Problem statement »
Give again, word for word, every line in the entries below from the line with "- Nothing moves" up to and including the line with "- **All of it", and no other line.

BEGIN

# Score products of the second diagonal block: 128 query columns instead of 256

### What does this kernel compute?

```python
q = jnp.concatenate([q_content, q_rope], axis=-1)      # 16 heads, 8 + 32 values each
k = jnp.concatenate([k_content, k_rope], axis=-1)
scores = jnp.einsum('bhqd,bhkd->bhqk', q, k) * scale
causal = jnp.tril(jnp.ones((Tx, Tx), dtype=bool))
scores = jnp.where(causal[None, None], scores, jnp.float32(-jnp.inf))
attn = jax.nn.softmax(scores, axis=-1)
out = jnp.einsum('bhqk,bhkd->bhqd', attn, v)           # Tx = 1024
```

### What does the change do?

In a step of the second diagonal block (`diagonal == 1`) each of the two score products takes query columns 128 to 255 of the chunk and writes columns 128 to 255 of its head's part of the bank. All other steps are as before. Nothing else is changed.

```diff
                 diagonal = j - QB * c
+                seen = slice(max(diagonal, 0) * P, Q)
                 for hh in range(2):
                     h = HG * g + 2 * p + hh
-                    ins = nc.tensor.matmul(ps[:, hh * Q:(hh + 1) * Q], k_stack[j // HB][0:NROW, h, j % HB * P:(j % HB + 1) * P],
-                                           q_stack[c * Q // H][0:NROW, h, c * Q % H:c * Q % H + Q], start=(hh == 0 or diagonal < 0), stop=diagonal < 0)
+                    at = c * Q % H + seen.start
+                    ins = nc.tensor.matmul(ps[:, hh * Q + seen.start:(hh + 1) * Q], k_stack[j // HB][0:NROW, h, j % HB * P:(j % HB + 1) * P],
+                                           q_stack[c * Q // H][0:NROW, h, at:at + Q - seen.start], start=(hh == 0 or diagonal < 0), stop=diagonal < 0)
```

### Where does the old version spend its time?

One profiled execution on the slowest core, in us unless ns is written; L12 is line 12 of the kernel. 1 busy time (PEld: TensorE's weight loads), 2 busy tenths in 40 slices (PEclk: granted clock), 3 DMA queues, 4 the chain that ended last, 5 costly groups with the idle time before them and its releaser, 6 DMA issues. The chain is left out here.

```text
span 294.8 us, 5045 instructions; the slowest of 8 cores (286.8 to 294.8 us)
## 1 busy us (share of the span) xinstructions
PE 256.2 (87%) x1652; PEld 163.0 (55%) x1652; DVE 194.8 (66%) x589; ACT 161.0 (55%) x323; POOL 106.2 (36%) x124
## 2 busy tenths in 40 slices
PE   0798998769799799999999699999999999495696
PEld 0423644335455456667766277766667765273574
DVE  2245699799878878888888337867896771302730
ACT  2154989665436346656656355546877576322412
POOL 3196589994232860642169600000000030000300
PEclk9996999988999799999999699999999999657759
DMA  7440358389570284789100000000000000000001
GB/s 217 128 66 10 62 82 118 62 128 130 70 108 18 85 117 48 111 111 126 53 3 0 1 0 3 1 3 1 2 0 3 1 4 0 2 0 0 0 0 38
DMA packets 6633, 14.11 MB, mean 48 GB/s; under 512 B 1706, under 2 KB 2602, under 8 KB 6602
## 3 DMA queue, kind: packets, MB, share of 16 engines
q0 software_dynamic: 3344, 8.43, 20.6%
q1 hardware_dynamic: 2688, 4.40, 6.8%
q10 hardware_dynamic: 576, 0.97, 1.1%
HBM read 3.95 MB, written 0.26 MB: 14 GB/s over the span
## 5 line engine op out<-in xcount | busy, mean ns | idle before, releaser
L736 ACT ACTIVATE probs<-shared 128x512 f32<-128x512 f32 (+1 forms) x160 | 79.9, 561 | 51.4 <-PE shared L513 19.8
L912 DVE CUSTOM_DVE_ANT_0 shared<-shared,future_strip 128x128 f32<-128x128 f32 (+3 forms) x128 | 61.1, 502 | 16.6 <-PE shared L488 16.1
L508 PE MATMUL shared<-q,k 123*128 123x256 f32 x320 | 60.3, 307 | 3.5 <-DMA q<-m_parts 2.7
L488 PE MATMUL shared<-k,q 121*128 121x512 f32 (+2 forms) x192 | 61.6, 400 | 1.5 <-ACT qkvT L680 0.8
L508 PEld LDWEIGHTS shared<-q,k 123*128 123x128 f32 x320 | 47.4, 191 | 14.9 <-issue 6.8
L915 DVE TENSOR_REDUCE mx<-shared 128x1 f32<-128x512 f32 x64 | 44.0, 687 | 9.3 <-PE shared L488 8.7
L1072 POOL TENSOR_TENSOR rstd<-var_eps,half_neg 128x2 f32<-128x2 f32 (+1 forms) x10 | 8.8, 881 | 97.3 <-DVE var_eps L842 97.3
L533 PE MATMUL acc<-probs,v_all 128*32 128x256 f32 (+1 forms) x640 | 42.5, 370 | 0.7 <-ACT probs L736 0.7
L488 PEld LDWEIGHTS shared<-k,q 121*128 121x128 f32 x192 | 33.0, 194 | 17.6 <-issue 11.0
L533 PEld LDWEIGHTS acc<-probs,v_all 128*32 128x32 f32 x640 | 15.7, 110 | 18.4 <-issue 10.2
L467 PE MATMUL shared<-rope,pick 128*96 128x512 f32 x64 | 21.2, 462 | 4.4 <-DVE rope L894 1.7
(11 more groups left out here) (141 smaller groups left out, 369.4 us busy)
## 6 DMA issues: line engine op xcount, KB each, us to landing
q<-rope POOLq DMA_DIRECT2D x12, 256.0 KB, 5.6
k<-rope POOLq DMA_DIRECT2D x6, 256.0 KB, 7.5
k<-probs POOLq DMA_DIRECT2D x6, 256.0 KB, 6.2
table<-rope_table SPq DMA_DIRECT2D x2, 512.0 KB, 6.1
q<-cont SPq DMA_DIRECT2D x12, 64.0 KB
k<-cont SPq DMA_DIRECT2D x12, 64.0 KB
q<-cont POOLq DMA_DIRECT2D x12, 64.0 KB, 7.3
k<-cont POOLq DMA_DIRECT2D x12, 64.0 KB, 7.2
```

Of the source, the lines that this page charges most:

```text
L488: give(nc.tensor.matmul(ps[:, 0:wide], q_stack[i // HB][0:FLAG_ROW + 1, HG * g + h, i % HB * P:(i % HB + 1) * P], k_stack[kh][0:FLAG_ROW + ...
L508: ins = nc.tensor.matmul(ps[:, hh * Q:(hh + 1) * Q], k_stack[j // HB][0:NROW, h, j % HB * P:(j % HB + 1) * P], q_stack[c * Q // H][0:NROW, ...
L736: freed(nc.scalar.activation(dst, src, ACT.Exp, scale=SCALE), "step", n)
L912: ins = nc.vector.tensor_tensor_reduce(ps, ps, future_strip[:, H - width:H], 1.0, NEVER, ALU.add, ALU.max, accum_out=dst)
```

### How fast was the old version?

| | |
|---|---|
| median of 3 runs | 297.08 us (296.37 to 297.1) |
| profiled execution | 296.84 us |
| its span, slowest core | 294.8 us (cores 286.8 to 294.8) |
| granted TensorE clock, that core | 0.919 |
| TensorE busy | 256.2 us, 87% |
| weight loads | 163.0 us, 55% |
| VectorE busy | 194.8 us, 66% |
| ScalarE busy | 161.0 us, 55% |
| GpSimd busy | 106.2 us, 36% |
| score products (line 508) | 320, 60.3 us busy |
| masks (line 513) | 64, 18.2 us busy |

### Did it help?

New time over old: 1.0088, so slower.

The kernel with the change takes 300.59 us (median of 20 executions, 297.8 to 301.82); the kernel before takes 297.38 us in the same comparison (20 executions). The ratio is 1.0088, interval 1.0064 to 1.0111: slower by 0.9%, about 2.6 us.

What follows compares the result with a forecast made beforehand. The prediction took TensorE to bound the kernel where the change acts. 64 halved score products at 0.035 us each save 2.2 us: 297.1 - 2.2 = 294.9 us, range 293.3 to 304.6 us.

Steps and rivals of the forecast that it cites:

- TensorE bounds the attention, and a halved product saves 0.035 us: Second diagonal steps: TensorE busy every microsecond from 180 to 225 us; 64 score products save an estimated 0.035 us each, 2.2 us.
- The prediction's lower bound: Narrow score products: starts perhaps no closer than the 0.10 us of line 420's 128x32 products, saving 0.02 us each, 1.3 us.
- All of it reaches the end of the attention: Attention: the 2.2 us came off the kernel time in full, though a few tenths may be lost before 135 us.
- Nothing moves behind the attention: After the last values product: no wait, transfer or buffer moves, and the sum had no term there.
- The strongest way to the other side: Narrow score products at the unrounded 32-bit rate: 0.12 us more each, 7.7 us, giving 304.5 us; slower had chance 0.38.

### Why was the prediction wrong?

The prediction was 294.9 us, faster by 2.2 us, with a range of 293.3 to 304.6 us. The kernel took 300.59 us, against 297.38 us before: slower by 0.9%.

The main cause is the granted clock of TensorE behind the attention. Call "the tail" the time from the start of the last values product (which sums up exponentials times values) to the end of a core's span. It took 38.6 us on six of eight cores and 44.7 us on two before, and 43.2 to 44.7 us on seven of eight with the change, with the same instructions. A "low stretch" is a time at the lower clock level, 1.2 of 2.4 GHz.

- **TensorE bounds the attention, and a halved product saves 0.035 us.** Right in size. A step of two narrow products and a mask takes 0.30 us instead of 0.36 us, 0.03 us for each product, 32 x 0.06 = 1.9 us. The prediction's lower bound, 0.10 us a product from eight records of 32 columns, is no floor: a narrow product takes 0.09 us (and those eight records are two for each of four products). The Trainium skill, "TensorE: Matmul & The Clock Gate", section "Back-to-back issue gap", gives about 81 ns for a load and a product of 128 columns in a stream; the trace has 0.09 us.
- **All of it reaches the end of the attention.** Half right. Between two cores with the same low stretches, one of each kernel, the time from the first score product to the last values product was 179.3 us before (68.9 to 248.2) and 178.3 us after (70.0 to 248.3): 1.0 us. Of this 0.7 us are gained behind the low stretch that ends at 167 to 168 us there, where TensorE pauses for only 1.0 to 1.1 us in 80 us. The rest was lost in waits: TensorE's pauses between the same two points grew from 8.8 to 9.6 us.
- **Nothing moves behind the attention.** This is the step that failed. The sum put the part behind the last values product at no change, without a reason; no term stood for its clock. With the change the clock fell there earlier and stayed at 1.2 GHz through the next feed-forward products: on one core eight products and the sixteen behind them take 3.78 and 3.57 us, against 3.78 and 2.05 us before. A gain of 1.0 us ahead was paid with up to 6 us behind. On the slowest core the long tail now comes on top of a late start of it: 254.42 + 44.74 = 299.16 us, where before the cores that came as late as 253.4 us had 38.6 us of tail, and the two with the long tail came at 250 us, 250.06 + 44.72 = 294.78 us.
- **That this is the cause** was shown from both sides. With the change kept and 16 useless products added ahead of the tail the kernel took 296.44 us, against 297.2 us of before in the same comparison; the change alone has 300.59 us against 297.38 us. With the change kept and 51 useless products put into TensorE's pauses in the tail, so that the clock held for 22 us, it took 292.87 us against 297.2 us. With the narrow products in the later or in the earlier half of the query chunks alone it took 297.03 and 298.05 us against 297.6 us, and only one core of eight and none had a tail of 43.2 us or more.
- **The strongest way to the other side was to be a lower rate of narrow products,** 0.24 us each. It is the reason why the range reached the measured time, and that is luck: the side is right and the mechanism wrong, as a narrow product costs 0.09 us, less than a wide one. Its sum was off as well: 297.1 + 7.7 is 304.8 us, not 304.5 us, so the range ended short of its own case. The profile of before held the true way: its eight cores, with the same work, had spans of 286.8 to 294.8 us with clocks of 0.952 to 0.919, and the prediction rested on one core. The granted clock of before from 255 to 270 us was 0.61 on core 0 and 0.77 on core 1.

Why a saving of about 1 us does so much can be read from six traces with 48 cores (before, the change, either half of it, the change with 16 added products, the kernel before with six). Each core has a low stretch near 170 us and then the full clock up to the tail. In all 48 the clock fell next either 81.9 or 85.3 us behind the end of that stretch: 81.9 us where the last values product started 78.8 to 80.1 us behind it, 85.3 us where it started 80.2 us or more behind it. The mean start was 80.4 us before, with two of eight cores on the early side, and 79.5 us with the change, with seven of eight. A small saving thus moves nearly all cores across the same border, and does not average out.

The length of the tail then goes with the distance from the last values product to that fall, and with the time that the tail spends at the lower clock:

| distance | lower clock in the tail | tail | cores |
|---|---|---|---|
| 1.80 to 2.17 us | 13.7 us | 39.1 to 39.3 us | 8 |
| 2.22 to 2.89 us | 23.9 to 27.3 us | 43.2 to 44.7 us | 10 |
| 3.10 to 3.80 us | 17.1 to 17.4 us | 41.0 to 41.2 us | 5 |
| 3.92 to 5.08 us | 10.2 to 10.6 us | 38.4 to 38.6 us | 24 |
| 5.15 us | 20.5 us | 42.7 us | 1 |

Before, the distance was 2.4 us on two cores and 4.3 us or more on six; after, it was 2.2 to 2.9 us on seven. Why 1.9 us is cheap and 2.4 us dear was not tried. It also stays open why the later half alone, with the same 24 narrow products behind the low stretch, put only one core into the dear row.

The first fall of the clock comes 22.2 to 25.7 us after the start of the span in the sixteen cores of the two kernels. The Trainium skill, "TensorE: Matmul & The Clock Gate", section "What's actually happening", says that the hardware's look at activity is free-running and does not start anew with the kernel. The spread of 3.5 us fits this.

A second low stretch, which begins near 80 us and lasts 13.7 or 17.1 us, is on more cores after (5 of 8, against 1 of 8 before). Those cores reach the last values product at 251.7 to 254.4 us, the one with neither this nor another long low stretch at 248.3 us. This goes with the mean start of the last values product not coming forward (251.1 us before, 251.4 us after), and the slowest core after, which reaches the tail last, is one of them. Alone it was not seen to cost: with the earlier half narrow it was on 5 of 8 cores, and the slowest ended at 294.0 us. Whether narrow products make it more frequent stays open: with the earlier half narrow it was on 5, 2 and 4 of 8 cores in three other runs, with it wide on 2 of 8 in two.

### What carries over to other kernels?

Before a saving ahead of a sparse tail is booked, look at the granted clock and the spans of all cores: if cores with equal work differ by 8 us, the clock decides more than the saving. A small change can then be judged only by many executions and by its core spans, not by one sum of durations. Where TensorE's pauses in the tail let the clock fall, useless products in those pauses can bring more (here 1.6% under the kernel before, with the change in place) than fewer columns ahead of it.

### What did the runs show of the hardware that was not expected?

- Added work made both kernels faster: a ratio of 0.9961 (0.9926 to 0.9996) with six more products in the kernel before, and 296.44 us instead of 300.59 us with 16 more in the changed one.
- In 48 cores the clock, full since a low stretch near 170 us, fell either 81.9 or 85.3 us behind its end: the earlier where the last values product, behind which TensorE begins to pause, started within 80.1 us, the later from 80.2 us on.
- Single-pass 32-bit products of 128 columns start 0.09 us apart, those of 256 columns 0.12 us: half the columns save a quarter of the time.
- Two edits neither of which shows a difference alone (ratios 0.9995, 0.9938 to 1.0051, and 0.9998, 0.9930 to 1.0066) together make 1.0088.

END

Answer box »
- Nothing moves behind the attention: After the last values product: no wait, transfer or buffer moves, and the sum had no term there.
- The strongest way to the other side: Narrow score products at the unrounded 32-bit rate: 0.12 us more each, 7.7 us, giving 304.5 us; slower had chance 0.38.

### Why was the prediction wrong?

The prediction was 294.9 us, faster by 2.2 us, with a range of 293.3 to 304.6 us. The kernel took 300.59 us, against 297.38 us before: slower by 0.9%.

The main cause is the granted clock of TensorE behind the attention. Call "the tail" the time from the start of the last values product (which sums up exponentials times values) to the end of a core's span. It took 38.6 us on six of eight cores and 44.7 us on two before, and 43.2 to 44.7 us on seven of eight with the change, with the same instructions. A "low stretch" is a time at the lower clock level, 1.2 of 2.4 GHz.

- **TensorE bounds the attention, and a halved product saves 0.035 us.** Right in size. A step of two narrow products and a mask takes 0.30 us instead of 0.36 us, 0.03 us for each product, 32 x 0.06 = 1.9 us. The prediction's lower bound, 0.10 us a product from eight records of 32 columns, is no floor: a narrow product takes 0.09 us (and those eight records are two for each of four products). The Trainium skill, "TensorE: Matmul & The Clock Gate", section "Back-to-back issue gap", gives about 81 ns for a load and a product of 128 columns in a stream; the trace has 0.09 us.
- **All of it reaches the end of the attention.** Half right. Between two cores with the same low stretches, one of each kernel, the time from the first score product to the last values product was 179.3 us before (68.9 to 248.2) and 178.3 us after (70.0 to 248.3): 1.0 us. Of this 0.7 us are gained behind the low stretch that ends at 167 to 168 us there, where TensorE pauses for only 1.0 to 1.1 us in 80 us. The rest was lost in waits: TensorE's pauses between the same two points grew from 8.8 to 9.6 us.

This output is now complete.